Indeed, you can get a Scottish Certificate of Education ( I believe now called Scottish Qualification certificates) in Gaelic Native Speakers, or Gaelic Learners, the same at Higher level at school and then go all the way to a University masters degrees in Gaelic studies.
My brother, I don't know which certificates he has, but he learnt Gaelic amongst the kids at primary school in the outer Hebrides so was both a native speaker having learnt it colloquially in the Hebridies, and a learner being an English born outsider.
Unfortunately as I was older, after a time at school in the Hebridies, they realised I was a fish out of water being unable to converse with the local kids who spoke Gaelic most of the time in the playground, and also that school was very behind in it's education.
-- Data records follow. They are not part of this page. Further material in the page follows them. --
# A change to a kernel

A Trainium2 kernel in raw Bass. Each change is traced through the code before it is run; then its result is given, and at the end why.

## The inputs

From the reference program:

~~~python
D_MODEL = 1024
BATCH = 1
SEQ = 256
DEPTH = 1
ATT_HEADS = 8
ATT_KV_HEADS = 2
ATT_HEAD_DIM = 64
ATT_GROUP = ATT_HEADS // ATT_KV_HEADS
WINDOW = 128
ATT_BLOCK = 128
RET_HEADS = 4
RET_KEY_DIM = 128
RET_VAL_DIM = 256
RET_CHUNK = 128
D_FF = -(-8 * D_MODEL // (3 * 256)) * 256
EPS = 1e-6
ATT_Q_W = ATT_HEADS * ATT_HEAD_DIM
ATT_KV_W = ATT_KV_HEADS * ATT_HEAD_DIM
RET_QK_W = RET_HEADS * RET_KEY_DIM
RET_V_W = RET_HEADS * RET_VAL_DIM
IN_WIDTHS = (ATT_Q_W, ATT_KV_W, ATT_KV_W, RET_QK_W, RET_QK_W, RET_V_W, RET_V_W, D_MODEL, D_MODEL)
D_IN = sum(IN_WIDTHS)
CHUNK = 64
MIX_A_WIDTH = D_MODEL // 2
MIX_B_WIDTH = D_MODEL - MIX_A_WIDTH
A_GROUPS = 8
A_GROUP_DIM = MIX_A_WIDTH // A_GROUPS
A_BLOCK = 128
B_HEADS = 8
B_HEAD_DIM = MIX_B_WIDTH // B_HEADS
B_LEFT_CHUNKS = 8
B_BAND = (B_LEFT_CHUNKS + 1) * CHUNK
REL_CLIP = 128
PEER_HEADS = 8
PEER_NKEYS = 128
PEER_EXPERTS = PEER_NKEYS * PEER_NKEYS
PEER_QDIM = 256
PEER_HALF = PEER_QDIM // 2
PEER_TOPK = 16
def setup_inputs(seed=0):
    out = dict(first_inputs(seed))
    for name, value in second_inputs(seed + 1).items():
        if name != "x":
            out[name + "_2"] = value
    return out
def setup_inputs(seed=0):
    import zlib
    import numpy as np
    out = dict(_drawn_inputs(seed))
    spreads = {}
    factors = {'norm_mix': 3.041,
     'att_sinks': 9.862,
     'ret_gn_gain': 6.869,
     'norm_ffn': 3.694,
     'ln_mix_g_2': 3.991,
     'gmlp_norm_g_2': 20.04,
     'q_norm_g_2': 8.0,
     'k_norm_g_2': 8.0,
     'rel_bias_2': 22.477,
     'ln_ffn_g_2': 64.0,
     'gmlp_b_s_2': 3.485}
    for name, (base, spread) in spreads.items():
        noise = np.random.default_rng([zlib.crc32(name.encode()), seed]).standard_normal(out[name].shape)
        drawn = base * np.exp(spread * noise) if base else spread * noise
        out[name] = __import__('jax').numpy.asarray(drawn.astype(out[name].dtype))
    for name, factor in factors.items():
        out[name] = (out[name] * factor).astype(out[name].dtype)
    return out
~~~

The council then sent me to Inverness to school for exam level education, where all the kids spoke and were taught 100% in English, Where even other Pupils, Gaelic speakers from the Hebrides or west coast mainland, 90% of the time chose to speak in English between themselves.
Had I been able to Speak Gaelic then I would probably have gone to the Nicholson Institute in Stornoway for my Exam level education. http://nicolsoninstitute.org/
Last edited by The Q; 10th November 16 at 01:10 PM.
"We make a living by what we get, but we make a life by what we give"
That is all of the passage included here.